“Professora, a senhora vai dar aula de interpretação de texto ou vai ser só na aula de Literatura?”: eu ouvi essa pergunta de uma aluna dias atrás e lhe respondi que não existe leitura sem interpretação, que nós acabáramos de compreender e interpretar os textos selecionados para a aula de língua portuguesa. Não foi a primeira vez que um aluno veio com essa indagação e eu me pergunto: “O que, afinal, é interpretação de texto?”
Como eu já escrevi no texto 5 estratégias de leitura que podem ajudar você nos estudos, interpretar um texto não é opinar sobre ele, nem adivinhar o que o autor quis dizer!”. É muito comum os estudantes dizerem que fizeram a interpretação de determinado trecho e o “professor não concordou com a opinião”. Repito: Interpretação não tem nada a ver com opinião!
Luiz Antônio Marcuschi (2008) aborda o tema e afirma que “ler e compreender são equivalentes” (p. 239); assim também, não haveria distinção entre ler, compreender e interpretar:
Ler e compreender são equivalentes. [Suponha-se que alguém diga “Li todo o livro e não entendi nada”. Neste caso, é razoável perguntar-se se ele leu o livro, ou pelo menos seria interessante indagar-se sobre o que se entende com ler no caso de uma expressão como essa. Em suma: ler equivale a ler compreensivamente. Portanto, recitar de cor um texto não é garantia de tê-lo compreendido. Memorizar não é o mesmo que compreender].
[…]
Compreender é partir dos conhecimentos (informações) trazidos pelo texto e dos conhecimentos pessoais (chamados de conhecimentos enciclopédicos) para produzir (inferir) um sentido como produto da nossa leitura.

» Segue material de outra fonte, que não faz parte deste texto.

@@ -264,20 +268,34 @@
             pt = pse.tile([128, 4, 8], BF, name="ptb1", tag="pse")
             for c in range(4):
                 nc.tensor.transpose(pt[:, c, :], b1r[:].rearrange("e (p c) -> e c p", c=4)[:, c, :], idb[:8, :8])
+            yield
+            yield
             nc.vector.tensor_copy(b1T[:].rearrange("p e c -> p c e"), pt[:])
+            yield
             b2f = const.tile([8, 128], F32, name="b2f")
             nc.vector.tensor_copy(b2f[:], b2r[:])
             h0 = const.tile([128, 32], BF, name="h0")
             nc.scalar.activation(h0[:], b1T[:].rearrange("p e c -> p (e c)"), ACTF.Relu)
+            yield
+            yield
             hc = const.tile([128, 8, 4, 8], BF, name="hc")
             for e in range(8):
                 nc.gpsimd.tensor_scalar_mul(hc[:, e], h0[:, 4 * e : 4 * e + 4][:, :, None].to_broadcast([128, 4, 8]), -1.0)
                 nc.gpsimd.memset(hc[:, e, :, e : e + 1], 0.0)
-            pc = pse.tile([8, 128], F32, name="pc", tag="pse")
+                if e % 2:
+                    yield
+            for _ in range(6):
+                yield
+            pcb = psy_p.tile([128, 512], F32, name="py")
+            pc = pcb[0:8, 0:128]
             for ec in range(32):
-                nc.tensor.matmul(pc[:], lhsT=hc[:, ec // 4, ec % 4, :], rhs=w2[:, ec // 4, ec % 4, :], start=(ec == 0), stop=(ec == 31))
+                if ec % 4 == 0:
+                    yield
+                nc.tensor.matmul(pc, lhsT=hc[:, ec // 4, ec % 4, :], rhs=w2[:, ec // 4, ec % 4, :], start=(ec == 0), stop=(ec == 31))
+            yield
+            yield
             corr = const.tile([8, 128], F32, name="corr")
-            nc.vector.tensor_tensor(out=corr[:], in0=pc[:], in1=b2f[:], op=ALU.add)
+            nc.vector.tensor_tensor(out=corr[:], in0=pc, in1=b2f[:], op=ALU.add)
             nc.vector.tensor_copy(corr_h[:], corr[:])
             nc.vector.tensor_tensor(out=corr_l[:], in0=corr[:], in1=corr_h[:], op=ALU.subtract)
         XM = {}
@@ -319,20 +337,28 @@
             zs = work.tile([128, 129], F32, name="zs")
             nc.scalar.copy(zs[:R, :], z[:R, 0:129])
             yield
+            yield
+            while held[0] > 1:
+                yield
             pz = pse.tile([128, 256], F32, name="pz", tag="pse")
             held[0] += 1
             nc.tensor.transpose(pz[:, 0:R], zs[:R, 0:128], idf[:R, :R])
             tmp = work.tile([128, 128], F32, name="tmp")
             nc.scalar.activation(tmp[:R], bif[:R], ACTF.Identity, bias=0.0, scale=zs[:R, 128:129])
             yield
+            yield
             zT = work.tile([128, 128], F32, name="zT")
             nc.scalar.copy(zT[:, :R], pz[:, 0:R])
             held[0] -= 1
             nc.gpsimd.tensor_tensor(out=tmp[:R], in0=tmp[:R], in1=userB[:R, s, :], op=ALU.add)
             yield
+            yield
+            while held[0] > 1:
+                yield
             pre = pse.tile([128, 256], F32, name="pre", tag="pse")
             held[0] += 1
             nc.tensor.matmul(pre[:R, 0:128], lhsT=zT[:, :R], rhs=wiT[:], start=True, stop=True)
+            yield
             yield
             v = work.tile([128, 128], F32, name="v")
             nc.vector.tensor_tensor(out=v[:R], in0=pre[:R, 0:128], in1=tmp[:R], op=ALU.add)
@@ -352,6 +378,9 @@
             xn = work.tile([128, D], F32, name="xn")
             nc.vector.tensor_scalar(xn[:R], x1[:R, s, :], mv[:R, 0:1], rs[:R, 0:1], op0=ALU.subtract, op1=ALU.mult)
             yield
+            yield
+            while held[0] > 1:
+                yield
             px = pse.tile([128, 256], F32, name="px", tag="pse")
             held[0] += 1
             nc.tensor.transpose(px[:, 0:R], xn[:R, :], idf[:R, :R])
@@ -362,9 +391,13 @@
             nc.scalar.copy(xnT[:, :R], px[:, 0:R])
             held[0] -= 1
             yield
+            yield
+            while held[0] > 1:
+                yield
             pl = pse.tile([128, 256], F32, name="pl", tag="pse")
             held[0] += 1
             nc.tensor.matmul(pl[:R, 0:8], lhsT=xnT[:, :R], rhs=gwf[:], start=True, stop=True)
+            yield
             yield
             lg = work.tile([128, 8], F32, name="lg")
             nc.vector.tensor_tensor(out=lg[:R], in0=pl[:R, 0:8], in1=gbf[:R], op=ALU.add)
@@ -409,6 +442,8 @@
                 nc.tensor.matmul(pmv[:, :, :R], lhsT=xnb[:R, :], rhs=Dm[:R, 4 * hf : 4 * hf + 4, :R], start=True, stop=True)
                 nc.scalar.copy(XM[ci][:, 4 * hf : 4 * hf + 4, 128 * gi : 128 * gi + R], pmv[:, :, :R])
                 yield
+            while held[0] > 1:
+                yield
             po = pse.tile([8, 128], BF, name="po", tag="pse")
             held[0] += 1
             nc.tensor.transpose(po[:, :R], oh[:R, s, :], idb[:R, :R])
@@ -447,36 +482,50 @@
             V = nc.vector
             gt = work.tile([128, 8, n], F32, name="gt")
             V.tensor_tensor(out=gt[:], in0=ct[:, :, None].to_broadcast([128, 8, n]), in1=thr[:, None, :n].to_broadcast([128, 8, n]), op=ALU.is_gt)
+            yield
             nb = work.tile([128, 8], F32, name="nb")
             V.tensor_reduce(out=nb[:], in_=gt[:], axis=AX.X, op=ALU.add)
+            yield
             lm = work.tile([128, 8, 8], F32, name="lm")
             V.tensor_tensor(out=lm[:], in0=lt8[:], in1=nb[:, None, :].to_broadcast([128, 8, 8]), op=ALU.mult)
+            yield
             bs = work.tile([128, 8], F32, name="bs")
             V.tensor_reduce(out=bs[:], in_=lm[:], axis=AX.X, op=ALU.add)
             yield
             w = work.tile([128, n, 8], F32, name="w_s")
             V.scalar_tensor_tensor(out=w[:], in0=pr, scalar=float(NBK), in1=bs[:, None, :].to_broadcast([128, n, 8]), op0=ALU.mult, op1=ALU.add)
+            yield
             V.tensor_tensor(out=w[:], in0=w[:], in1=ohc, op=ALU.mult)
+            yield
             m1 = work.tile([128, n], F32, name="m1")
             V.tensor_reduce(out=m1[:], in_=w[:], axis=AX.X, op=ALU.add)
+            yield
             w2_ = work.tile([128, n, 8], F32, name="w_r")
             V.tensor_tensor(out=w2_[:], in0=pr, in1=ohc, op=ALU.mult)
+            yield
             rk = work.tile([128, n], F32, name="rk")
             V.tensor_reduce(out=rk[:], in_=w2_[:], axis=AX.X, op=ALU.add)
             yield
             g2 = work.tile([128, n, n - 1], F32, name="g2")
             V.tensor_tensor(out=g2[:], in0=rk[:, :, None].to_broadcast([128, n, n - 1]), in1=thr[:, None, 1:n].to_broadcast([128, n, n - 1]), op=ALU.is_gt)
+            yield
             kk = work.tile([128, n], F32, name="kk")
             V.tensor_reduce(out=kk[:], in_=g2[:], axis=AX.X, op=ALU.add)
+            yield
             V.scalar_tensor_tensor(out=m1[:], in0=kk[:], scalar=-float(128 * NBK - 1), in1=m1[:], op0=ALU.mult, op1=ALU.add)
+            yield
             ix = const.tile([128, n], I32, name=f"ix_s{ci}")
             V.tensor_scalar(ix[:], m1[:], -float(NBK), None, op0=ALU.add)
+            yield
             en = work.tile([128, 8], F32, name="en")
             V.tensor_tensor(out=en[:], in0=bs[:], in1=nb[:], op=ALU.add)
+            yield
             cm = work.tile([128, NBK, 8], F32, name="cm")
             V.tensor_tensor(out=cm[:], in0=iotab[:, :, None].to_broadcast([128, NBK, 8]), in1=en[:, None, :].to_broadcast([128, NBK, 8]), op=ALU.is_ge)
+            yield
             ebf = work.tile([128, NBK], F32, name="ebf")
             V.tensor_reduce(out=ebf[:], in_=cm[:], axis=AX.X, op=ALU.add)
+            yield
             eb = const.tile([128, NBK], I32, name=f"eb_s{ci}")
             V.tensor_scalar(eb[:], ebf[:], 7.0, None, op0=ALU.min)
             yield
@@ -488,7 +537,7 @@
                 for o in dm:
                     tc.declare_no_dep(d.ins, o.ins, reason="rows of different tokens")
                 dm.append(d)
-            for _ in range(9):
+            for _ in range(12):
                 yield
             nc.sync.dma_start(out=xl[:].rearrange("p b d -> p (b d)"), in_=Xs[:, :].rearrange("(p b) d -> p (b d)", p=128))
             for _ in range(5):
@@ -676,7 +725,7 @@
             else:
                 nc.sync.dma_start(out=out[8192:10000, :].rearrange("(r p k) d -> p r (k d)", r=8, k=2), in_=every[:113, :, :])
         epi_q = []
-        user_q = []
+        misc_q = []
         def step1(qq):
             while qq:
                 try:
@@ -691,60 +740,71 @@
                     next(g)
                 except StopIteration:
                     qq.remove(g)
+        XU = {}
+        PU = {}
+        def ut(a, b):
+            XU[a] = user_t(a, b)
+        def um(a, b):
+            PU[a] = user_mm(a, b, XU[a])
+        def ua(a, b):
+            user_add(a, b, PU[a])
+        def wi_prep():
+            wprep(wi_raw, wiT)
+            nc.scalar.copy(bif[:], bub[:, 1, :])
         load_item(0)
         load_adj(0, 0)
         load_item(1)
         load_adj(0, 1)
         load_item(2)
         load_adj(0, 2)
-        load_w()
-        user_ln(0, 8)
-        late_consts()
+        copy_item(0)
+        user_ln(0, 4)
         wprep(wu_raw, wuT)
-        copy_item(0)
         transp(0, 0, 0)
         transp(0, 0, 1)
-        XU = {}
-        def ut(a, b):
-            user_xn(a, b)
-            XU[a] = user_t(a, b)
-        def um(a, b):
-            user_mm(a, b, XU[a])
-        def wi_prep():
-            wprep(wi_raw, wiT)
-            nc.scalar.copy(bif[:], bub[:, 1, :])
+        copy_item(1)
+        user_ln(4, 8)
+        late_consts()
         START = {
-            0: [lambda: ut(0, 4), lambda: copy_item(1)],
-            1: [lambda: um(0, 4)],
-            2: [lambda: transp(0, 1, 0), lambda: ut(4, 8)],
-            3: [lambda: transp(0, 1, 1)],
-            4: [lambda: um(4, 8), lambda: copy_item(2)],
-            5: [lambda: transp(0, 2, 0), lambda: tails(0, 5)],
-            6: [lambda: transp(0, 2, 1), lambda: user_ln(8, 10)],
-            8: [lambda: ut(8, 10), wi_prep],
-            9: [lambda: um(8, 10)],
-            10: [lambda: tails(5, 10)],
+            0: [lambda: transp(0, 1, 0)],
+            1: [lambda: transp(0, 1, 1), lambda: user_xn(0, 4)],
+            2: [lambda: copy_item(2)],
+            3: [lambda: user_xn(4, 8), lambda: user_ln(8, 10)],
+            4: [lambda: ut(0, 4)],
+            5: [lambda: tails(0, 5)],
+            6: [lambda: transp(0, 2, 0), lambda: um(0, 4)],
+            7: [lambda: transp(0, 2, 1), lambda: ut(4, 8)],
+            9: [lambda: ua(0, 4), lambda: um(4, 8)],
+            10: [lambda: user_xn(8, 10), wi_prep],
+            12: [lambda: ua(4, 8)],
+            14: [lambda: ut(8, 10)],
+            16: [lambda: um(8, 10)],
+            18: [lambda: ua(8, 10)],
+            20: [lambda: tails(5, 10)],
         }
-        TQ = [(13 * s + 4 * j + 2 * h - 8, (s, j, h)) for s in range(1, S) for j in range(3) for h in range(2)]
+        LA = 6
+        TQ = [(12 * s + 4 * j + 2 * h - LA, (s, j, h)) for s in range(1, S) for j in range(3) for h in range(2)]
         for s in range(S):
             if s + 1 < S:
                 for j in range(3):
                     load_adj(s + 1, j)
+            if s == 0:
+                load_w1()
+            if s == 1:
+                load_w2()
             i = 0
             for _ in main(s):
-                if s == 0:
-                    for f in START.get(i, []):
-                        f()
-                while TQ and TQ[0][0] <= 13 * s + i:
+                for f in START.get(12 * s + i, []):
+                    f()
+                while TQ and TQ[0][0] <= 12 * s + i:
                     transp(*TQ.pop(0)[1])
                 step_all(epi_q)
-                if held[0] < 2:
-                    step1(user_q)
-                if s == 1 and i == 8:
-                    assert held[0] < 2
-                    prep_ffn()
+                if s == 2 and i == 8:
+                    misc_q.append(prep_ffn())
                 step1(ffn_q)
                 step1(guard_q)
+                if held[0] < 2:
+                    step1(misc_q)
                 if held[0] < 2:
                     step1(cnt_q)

Compreender um texto é realizar inferências a partir das informações dadas no texto e situadas em contextos mais amplos. (MARCUSCHI, 2008, p. 239)
No processo de compreensão de textos, um conjunto de conhecimentos prévios é utilizado: linguísticos, enciclopédicos, pessoais, institucionais, sociais e culturais. Em concursos públicos e, obviamente, na rotina de sala de aula, é bastante comum que o estudante encontre no programa algum tópico relacionado a leitura e interpretação de textos. Não é exclusividade da escola, nem do concurso público. Nós fazemos isso a todo instante e é, por isso, que fico tão incomodada quando vejo títulos como “Interpretação para concursos”. No ENEM, por exemplo, o edital é bastante claro quanto ao esperado do aluno:
Competência de área 5 – Analisar, interpretar e aplicar recursos expressivos das linguagens, relacionando textos com seus contextos, mediante a natureza, função, organização, estrutura das manifestações, de acordo com as condições de produção e recepção.
H15 – Estabelecer relações entre o texto literário e o momento de sua produção, situando aspectos do contexto histórico, social e político.
H16 – Relacionar informações sobre concepções artísticas e procedimentos de construção do texto literário.
H17 – Reconhecer a presença de valores sociais e humanos atualizáveis e permanentes no patrimônio literário nacional.
Na vida, na sala de aula, no ENEM, somos todos avaliados quanto à nossa capacidade leitora: somos capazes de compreender as ideias explícitas e interpretar os sentidos implícitos dos textos? Algumas pistas podem nos ajudar a perceber que nível de compreensão é esperado do leitor em determinada questão. Somos capazes de compreender as ideias explícitas (aquilo que está escrito) e inferir os sentidos implícitos dos textos (o que está sugerido)?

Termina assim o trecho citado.